Sunday, November 30, 2014

Check-up time

Visit Nigeria and the chances are you will come across numerous privately owned health clinics, doctor's surgeries and hospitals. They are so widespread because Nigeria's state-run health system – ranked at 197th out of 200 by the World Health Organisation – is chronically underfunded and so overstretched that it simply cannot meet all the demands made on it. Private medicine fills the gap for those who can afford it.

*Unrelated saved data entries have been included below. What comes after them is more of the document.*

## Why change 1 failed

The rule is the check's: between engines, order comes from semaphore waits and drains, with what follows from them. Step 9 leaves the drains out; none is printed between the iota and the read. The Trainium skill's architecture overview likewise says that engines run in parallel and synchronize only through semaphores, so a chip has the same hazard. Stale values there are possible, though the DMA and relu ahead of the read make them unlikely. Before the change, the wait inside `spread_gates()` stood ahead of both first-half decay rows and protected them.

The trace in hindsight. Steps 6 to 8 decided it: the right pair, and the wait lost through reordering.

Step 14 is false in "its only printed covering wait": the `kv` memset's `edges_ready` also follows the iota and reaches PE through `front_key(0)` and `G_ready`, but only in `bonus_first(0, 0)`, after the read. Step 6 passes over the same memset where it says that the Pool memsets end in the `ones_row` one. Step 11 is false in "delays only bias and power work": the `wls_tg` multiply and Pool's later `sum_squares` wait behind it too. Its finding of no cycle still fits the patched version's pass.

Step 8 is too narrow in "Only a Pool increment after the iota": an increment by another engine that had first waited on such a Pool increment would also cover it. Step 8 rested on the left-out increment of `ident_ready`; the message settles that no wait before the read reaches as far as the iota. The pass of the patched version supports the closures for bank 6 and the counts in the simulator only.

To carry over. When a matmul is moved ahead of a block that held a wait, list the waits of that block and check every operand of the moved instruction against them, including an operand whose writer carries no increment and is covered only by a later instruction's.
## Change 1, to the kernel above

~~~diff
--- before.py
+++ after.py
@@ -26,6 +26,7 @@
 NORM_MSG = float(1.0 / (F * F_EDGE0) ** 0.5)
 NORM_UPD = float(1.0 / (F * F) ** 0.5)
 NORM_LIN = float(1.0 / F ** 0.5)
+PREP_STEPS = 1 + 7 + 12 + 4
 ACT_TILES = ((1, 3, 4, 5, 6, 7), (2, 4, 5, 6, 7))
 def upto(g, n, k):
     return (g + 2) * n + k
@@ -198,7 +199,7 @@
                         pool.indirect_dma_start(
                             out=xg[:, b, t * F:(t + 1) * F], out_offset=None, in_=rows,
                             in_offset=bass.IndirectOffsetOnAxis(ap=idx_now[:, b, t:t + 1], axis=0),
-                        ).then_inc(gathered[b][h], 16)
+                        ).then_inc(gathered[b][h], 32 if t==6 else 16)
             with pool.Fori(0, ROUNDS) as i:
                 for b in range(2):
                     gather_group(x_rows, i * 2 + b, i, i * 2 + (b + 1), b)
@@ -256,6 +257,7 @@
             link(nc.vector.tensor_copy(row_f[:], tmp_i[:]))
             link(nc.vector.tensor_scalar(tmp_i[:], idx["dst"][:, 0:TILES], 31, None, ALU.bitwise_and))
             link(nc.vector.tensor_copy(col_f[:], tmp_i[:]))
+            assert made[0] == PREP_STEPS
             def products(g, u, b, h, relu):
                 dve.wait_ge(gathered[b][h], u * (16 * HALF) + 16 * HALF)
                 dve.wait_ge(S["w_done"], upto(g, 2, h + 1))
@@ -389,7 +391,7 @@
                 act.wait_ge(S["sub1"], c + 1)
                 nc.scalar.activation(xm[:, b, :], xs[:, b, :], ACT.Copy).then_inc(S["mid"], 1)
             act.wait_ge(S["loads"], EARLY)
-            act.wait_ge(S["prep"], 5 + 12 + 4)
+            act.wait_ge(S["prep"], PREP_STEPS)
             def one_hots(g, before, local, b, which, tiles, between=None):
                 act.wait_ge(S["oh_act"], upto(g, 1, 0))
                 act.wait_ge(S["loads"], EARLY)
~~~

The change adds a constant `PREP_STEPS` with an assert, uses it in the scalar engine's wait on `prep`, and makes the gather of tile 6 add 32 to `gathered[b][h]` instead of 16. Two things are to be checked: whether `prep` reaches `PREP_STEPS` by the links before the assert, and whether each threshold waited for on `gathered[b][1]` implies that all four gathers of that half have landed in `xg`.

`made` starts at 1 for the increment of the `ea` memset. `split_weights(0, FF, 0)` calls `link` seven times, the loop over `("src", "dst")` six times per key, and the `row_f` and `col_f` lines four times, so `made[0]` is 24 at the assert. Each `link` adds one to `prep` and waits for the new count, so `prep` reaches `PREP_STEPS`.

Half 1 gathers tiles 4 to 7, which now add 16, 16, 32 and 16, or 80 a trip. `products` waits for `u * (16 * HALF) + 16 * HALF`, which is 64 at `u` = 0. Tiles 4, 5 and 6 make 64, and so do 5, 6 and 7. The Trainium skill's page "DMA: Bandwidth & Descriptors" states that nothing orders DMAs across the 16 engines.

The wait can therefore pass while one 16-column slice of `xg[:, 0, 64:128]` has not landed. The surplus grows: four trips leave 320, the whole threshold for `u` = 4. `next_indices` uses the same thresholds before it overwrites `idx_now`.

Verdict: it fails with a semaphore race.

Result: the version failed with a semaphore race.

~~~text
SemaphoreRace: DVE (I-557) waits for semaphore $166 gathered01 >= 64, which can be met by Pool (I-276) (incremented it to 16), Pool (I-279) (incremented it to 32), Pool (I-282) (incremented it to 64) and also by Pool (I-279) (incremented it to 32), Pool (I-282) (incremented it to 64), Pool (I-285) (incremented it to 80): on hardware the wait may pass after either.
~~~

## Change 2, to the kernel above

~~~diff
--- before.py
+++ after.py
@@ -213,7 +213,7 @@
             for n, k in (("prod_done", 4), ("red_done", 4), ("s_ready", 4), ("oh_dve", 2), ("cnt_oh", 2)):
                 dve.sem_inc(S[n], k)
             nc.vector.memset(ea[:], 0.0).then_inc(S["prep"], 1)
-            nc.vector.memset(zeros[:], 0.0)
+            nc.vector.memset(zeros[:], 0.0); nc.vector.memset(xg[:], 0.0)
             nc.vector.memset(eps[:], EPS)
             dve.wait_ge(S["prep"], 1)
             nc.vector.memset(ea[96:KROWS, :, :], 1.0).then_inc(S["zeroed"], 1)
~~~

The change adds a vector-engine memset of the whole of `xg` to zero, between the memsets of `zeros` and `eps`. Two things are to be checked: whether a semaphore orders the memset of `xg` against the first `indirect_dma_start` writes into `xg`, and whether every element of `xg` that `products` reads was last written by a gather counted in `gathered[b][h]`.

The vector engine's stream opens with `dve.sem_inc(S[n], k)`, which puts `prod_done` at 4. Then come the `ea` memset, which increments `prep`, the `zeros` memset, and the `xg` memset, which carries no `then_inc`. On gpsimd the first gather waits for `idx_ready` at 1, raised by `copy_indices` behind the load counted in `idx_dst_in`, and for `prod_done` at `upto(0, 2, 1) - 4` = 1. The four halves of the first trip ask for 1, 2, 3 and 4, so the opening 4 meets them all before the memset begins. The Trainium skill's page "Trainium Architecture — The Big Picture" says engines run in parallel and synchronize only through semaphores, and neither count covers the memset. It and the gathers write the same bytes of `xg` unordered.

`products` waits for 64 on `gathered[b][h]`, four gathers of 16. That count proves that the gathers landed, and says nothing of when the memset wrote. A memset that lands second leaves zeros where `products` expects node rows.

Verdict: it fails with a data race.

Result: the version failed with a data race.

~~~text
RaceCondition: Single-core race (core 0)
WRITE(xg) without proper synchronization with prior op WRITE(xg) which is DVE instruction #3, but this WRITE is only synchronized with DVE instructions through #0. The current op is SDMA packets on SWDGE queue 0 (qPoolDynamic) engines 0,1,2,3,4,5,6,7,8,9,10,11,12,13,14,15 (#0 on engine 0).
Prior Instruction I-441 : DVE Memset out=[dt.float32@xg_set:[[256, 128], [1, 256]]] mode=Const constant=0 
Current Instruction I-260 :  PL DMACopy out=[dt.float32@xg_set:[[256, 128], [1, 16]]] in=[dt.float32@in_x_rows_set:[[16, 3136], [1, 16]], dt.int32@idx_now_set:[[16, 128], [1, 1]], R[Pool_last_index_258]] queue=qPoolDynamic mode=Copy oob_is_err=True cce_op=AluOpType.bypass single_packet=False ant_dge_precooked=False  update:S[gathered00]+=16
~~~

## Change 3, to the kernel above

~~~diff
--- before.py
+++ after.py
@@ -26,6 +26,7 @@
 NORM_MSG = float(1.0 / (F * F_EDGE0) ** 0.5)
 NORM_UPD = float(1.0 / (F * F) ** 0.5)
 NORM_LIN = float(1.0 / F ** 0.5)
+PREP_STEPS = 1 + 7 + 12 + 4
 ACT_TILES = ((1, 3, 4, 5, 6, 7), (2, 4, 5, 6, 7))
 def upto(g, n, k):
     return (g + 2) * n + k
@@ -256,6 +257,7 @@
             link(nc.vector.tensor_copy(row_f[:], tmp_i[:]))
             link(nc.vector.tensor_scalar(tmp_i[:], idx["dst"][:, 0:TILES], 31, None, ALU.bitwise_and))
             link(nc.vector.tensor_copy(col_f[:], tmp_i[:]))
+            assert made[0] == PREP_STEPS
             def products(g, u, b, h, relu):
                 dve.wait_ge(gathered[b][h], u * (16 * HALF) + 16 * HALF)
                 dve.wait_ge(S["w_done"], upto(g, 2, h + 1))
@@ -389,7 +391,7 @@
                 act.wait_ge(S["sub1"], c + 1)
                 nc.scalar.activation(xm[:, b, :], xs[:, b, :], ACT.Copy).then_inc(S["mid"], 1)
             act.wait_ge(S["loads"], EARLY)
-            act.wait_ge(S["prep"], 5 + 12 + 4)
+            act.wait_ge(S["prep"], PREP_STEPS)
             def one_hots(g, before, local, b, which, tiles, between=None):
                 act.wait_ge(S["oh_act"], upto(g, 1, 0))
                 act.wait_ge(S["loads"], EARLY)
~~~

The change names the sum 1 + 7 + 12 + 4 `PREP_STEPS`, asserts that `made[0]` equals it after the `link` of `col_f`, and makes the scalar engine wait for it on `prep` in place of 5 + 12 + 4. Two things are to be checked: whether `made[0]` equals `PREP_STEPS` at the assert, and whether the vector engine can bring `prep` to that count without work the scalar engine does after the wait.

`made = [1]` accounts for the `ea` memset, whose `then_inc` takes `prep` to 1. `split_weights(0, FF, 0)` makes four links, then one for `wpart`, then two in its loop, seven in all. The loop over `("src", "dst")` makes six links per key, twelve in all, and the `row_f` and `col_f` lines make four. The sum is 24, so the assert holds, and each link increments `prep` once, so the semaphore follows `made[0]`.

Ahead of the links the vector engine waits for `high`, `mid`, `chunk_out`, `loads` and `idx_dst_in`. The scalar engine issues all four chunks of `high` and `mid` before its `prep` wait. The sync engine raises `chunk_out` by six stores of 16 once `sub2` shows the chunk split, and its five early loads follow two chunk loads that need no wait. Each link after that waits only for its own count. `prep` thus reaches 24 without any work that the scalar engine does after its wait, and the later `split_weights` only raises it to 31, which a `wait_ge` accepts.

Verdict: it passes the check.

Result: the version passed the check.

But while there are many legitimate private health providers, there are many more that are completely bogus; unaccredited, unregulated 'quack' doctors - con artists and criminal scammers for the most part - who ruthlessly exploit the credulity, ignorance and desperation of the poorest and most vulnerable people in society. Indeed they are so prolific that a survey carried out in Nigeria earlier this year found that more than 50 percent of the population had received 'treatment' from the quacks at one time or another – even people with very serious diseases such as typhoid and malaria.
Professor Alex Dodoo, who monitors patient safety for the World Health Organisation in West Africa and has dealt with quacks for years points out the obvious dangers of dealing with fake doctors:
"If one is not licensed by the state, anything that one does is illegal. Going to see them is dangerous. Period. Would you sit in an aeroplane where the pilot says 'OK hello, I'm the pilot, but I've not been licensed!' No way! You put your health at risk and you can die."